What was once a consumer-driven convenience is now a forced safety precaution to minimize the potential spread of infection. This shift toward virtual visits is helping providers stay operational and ultimately keep their doors open during this uncertain time. Orthopedic practices are also rapidly adapting the way they treat patients during the COVID-19 outbreak. With the recent announcement of new Medicare telehealth regulations in the wake of COVID-19, the prior model for provider-service reimbursement has shifted—making it a lot easier to submit and receive payment for telehealth appointments.
New Medicare requirements – uncertain future
Prior to COVID-19, covered Medicare telehealth service requirements stated that the patient had to be seen during a live visit for an approved service, delivered by an approved provider for a patient in a rural geographical area when the patient is physically present at the healthcare facility. Due to all the restrictions around limited approved payment codes, many healthcare providers shied away from adoption of telehealth services due to concerns around waste, fraud, and abuse, as well as the economics around adding additional fee-for-service visits.
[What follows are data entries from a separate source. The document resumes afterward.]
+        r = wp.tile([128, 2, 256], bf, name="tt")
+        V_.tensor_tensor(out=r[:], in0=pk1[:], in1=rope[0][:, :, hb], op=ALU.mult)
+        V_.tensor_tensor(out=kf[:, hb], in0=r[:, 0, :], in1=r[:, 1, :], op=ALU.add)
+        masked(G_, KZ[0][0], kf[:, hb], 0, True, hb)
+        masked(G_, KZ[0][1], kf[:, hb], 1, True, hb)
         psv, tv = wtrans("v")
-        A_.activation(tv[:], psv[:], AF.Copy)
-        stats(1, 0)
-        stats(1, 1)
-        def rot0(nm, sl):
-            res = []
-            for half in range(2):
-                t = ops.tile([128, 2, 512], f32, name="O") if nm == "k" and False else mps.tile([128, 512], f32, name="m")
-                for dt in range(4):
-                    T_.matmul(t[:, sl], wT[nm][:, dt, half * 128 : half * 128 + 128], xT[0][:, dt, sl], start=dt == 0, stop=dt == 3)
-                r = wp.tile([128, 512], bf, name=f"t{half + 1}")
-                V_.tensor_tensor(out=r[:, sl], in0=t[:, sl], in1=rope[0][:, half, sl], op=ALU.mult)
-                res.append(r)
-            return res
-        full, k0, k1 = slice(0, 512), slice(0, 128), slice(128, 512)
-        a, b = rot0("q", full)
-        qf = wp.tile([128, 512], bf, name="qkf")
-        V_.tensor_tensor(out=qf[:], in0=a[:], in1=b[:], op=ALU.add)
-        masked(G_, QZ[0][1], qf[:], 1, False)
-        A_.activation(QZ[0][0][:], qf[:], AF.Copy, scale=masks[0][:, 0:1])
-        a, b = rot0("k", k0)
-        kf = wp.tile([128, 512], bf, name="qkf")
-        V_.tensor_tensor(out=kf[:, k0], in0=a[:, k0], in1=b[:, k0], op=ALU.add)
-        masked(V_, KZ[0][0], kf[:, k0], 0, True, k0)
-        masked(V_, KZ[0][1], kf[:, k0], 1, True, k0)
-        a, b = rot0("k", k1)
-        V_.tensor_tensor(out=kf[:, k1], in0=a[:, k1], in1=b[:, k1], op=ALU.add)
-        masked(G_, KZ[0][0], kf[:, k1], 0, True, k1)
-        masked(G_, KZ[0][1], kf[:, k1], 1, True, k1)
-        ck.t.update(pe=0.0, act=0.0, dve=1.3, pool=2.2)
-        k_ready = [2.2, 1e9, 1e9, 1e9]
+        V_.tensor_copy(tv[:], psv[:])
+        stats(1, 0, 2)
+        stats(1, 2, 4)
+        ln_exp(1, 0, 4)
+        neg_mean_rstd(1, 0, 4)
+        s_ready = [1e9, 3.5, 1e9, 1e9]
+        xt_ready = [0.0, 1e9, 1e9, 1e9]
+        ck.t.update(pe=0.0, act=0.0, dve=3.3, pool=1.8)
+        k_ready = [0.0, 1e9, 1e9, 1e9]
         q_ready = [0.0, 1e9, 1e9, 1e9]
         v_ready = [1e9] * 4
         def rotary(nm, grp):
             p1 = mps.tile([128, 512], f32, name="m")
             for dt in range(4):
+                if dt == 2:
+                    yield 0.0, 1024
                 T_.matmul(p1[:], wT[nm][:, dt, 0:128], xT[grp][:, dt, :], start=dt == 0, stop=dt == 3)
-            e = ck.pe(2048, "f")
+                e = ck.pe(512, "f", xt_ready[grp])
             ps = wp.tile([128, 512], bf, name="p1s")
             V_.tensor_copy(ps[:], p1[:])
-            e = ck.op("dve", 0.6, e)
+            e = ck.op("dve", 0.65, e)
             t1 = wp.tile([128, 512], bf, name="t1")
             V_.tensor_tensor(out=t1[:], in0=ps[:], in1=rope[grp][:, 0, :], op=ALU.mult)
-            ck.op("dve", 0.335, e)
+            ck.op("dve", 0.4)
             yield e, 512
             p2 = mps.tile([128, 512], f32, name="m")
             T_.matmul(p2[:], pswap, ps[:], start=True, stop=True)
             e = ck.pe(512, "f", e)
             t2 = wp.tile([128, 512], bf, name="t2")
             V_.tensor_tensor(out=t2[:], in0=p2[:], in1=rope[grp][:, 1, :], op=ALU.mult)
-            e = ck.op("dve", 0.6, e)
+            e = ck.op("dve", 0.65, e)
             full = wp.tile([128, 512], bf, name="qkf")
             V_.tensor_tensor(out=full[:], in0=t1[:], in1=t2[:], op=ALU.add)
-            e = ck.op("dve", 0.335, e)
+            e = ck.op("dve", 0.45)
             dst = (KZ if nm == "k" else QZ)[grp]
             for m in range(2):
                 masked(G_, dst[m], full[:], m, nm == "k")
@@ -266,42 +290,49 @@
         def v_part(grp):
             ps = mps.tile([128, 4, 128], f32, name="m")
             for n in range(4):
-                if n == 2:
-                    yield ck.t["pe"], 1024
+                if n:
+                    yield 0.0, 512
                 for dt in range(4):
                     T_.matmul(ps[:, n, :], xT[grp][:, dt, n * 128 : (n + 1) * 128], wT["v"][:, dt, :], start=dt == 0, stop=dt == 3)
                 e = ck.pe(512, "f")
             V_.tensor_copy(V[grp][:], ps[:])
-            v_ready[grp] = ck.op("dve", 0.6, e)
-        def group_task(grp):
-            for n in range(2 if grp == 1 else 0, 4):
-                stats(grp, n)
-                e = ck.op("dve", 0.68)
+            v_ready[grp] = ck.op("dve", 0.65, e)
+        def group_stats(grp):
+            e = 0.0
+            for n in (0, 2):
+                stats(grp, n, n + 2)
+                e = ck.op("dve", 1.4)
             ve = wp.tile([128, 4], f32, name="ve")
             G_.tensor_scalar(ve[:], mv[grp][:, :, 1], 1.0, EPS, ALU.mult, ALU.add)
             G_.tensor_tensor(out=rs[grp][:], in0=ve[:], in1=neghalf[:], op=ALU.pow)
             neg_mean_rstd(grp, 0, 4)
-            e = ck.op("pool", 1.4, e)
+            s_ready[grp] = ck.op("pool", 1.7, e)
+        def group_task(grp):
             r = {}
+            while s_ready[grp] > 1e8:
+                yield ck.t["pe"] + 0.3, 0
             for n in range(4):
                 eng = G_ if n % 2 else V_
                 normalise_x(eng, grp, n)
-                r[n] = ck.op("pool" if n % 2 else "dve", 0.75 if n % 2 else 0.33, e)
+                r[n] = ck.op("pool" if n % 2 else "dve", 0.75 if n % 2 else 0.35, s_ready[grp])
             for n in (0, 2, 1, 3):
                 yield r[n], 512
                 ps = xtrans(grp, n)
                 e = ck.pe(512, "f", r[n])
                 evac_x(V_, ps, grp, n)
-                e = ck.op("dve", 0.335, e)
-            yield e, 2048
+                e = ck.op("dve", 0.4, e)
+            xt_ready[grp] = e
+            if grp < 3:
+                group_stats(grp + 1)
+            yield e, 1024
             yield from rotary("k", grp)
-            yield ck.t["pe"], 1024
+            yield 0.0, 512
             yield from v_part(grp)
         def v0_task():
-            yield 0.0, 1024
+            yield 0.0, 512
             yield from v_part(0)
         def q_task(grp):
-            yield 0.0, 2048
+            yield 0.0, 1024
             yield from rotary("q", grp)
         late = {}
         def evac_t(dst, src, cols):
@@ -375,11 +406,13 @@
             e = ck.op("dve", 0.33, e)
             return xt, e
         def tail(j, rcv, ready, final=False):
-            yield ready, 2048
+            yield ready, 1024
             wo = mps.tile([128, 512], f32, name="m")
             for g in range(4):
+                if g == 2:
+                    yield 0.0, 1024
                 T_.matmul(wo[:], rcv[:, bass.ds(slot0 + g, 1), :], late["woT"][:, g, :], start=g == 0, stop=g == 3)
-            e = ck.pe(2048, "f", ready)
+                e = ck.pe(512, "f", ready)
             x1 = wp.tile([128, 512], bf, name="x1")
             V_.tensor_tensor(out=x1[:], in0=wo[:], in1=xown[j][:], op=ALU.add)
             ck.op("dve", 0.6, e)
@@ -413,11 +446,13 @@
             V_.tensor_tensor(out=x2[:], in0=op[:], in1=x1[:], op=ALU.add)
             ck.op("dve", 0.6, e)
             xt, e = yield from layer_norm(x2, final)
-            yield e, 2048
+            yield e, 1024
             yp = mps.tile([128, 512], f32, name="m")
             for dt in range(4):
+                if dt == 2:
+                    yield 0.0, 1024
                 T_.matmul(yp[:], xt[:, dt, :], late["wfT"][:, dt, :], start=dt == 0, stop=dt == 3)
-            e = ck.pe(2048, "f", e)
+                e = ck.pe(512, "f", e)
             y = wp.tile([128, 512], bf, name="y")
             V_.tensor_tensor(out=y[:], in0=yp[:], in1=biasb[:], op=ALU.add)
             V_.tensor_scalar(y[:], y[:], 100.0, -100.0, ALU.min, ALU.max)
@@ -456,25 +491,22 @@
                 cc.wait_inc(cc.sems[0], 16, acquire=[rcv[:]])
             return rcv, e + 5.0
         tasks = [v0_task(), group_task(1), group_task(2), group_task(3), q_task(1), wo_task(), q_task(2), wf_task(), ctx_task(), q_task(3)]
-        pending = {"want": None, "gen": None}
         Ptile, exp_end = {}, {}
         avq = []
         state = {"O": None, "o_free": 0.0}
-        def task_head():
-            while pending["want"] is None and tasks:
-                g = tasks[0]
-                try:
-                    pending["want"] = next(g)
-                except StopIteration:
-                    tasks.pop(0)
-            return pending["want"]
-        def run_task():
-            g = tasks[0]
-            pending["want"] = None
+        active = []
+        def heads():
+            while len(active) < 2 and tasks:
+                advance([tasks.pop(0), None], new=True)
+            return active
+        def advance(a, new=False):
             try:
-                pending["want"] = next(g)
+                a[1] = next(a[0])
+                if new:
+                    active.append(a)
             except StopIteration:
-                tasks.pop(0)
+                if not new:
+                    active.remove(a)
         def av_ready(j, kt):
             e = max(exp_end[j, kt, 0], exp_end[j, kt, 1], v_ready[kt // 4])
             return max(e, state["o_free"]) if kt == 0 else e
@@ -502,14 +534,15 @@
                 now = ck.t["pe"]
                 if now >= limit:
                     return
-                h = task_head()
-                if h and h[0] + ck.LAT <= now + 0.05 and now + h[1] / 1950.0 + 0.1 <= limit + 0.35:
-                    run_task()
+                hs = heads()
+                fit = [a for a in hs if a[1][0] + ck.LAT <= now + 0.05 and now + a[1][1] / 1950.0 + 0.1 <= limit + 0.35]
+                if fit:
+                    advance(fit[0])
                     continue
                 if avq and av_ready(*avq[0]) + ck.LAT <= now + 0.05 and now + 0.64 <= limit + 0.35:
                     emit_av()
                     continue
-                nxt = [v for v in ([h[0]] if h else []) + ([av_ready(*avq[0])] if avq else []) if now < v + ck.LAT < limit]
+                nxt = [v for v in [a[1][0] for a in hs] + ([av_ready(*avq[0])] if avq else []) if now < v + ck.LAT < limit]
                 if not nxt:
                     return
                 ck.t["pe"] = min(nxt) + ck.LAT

In a value-based world, many would regard these visits as preventative care that reduce hospitalization and other high cost medical instances, but data that feeds into CMS and to Congress has yet to prove this. Once a vaccine for COVID-19 has been found, it remains to be seen whether Medicare service requirements will return to these original requirements.
How will these changes impact Orthopedic practices?
The options are endless for orthopedics practices to incorporate an integrated telehealth solution, which is a good thing with all non-essential physical doctor’s visits on pause from coronavirus. Ultimately, the use cases for telehealth are up to the practice and what works best for the providers there. Virtual post-op follow-up visits, wound checks, test review and after-hours care were services being thought about and done pre-COVID-19, but the outbreak has introduced a new world with new rules. Currently, the focus is all about taking care of the patients however possible, and that means finding a different way to see them. In the short term, providers are still able to take care of their patients while keeping their staff safe. In the long term, it’s going to improve patient experience and access and reduce costs. The changes recently announced for evaluation and management of telehealth eliminate the need to submit documentation for patient history and physical exam for a virtual visit, making it easier for practices to get paid. For example, we are already seeing some orthopedic practices implement x-ray-only visits, so the initial and follow-up appointments are done virtually.
When you are searching for a telehealth platform, it’s best to partner with an integrated solution to optimize the patient and provider experience, but also one that’s agnostic so providers can adopt telehealth capability irrespective of the electronic health record (EHR) platform they use.
What hasn’t changed?
Before the COVID-19 pandemic, consumers were already pushing the industry out of its proverbial comfort zone, with the demand for greater autonomy, convenience, and control over their healthcare experience. Now, more than ever, patients will prefer to see their own doctor virtually and will increasingly choose medical providers who offer virtual visit capabilities over those who don’t. Similarly, providers will want to continue to see their own patients virtually, get paid for it, and will want video visits to integrate with their practice management workflow and the EHR. Our hope is that this newfound adoption of telehealth becomes one of the silver linings that will result from this pandemic.